After visiting Remus' pensieve, she painted an acrylic of Sirius, James, and Lily, and another of the Marauders when young, before Peter Pettigrew turned to darkness. She had to spell the Book so they couldn't bother Severus, but copies of the portraits are in there, just the same.

Cedric Diggory's in there, teaching some of the younger portraits how to fly, along with Zacharias.

All her colleagues are there now, and all her students, and little Charlotte Lupin and her parents, who rarely stay on their page but visit everyone especially Harry's parents and Sirius Black.

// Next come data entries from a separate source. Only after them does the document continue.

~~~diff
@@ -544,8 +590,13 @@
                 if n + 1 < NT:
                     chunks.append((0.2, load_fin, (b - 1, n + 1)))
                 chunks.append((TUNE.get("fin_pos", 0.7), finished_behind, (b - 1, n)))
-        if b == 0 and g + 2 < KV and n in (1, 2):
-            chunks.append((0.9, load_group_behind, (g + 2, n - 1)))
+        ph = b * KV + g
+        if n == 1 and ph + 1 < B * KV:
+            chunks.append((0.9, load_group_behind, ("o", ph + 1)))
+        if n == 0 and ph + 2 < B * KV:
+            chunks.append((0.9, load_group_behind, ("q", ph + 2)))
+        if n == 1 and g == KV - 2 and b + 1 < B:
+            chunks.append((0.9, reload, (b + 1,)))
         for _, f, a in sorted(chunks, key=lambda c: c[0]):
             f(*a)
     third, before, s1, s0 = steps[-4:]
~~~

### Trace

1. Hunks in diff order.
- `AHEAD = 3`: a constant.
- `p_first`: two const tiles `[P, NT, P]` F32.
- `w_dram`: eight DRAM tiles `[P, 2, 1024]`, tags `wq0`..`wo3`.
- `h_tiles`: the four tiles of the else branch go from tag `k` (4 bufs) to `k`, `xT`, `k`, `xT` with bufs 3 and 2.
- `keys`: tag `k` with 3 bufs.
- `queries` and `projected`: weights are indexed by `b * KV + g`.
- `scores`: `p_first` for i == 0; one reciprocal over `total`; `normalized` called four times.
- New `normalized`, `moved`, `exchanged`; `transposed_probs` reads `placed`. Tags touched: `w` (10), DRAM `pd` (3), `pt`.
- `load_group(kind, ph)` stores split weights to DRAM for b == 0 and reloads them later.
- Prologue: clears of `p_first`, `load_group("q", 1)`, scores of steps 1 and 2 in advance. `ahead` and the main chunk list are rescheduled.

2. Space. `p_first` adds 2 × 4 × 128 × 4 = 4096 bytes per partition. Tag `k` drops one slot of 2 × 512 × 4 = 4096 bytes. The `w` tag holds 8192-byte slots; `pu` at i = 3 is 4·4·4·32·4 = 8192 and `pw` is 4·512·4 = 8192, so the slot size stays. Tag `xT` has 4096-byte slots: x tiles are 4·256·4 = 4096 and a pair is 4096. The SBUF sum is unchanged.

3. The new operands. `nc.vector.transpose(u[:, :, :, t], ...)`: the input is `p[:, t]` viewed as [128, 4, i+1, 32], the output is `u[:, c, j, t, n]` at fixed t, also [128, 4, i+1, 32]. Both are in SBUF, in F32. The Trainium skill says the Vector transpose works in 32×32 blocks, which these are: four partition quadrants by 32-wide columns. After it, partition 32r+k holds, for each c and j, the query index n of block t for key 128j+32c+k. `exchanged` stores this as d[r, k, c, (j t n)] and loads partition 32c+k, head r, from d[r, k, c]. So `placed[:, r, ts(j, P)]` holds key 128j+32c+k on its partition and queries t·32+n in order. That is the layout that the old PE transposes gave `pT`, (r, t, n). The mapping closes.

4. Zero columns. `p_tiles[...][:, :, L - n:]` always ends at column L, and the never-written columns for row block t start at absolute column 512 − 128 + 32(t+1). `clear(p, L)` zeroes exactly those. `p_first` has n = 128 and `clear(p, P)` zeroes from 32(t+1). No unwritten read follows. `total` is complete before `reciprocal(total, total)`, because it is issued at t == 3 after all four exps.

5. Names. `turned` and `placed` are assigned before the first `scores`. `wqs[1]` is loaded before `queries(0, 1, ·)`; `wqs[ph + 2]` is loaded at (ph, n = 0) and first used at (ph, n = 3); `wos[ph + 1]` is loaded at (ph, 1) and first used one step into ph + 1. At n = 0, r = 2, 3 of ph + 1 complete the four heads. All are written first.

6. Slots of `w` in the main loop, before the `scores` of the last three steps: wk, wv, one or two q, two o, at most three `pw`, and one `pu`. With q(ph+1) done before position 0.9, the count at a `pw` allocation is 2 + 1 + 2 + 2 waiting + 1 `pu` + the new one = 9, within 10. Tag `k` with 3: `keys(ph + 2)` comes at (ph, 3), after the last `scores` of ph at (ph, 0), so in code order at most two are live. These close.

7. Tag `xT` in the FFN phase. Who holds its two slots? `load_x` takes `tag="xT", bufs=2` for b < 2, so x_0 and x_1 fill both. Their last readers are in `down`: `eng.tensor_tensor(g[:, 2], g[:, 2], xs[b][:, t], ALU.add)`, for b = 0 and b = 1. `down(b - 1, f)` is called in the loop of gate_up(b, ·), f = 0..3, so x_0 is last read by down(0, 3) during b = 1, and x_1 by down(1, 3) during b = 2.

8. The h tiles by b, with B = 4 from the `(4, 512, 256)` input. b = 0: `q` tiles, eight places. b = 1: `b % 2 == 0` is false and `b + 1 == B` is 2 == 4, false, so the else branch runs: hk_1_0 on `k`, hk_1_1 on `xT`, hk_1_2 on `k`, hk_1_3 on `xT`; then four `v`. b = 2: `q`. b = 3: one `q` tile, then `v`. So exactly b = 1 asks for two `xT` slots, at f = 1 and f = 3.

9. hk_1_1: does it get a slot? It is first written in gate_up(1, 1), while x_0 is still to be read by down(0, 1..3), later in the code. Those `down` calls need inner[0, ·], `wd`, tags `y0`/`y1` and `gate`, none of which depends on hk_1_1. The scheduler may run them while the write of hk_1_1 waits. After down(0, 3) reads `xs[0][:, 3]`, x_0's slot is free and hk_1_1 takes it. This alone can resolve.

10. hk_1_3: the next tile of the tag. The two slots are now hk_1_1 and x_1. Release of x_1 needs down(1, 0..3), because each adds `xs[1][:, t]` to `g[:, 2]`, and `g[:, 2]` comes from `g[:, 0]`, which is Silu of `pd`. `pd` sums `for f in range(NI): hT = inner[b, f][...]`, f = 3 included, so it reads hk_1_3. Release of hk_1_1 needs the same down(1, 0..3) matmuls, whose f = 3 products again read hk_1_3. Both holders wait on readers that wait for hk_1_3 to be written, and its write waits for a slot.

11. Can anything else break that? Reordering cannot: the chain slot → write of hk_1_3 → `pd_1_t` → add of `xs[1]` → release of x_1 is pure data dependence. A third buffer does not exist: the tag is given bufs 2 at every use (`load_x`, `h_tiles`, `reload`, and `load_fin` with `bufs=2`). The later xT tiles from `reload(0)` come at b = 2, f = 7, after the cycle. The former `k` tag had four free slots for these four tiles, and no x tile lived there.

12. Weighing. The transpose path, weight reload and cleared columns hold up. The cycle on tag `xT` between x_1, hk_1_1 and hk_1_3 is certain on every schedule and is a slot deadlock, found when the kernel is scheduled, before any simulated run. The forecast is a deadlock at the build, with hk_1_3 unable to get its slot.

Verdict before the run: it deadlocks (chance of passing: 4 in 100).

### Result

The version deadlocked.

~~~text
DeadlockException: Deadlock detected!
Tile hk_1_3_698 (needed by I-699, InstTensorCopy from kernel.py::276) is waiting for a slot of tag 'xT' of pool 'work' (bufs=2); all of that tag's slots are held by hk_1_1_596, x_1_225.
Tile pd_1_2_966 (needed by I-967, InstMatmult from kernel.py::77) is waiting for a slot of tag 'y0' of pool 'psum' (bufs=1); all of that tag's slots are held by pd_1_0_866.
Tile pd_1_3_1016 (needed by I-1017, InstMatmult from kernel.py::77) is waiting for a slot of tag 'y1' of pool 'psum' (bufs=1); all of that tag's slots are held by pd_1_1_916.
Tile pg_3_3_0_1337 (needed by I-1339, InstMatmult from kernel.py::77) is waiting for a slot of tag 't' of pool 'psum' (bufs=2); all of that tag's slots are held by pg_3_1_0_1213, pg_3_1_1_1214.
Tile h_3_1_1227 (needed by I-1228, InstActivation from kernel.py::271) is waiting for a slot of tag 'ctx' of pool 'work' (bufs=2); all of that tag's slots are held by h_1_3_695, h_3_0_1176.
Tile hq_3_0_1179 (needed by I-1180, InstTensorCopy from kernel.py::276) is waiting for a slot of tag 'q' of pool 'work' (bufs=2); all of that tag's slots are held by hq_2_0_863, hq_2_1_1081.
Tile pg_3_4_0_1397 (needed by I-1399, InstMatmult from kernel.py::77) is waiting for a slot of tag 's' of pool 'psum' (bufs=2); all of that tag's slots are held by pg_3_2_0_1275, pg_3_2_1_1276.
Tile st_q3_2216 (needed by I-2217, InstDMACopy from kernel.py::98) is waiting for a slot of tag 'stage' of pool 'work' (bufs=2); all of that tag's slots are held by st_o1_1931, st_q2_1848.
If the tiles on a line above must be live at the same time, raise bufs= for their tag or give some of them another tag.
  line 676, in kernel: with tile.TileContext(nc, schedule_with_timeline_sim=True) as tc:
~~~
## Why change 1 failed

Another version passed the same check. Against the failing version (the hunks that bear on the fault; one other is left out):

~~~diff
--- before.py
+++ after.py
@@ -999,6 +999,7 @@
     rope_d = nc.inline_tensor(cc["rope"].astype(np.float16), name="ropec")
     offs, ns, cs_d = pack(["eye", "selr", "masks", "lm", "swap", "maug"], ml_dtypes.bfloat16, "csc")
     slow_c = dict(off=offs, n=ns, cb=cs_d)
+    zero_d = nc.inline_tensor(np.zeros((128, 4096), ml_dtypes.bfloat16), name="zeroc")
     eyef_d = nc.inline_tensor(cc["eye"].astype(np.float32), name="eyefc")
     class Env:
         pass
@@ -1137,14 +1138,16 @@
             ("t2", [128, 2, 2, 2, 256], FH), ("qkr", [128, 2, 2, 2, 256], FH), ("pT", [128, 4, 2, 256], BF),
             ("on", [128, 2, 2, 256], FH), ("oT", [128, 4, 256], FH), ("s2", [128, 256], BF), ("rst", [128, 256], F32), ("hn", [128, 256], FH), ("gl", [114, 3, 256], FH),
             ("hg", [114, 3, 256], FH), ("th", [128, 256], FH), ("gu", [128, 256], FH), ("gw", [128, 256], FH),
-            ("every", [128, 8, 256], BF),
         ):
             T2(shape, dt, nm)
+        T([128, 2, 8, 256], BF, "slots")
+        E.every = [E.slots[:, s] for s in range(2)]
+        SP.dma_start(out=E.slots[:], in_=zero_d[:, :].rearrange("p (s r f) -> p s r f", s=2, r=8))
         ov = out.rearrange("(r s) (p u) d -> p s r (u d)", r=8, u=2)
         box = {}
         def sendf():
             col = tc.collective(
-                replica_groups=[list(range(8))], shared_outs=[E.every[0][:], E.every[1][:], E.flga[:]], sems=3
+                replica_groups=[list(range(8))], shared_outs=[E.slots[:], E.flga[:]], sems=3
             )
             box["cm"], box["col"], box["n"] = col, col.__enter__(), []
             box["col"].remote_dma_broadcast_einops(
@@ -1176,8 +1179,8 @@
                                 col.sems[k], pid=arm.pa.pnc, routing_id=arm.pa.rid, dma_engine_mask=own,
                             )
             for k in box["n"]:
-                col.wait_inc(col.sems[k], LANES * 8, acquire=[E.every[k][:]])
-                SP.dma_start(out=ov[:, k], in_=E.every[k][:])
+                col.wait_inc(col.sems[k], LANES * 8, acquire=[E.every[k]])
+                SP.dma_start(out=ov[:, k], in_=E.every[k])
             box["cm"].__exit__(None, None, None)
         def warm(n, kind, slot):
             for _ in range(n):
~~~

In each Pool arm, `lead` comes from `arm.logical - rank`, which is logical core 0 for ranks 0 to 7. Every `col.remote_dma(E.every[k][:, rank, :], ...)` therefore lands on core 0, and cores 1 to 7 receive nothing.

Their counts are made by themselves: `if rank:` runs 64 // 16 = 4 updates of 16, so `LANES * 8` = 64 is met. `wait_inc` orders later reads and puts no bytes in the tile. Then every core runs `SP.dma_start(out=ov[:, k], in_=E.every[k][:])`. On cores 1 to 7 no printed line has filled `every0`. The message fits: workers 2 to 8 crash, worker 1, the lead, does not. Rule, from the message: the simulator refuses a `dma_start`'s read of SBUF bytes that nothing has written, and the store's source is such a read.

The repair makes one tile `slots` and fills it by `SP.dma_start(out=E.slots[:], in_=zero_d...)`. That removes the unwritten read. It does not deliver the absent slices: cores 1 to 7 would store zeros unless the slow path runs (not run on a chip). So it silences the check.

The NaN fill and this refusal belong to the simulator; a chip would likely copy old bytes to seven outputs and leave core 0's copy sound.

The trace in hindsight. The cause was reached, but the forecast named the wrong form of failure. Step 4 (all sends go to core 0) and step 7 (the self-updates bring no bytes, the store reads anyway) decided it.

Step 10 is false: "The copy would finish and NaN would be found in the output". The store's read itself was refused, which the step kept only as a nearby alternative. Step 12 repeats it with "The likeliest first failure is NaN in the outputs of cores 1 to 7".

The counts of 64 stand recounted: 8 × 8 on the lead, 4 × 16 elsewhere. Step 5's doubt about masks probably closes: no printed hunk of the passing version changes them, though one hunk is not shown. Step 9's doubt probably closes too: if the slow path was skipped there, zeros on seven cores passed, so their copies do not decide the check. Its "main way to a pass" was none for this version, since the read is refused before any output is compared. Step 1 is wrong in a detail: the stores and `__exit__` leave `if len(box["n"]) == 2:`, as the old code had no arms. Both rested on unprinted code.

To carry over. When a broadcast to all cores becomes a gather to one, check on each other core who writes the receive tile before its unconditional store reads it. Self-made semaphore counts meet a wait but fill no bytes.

When the new third years arrive each fall at their first Divination lesson, Luna takes her Book out and shows them the pages, the smiling faces and chattering friends, Harry and Hermione and Ron and the whole Weasley clan, with Draco, and the Lupins and Potters and Sirius, and then she hands out teacups.

"The future can be anything you make it," she tells them. "What do you see in yours?"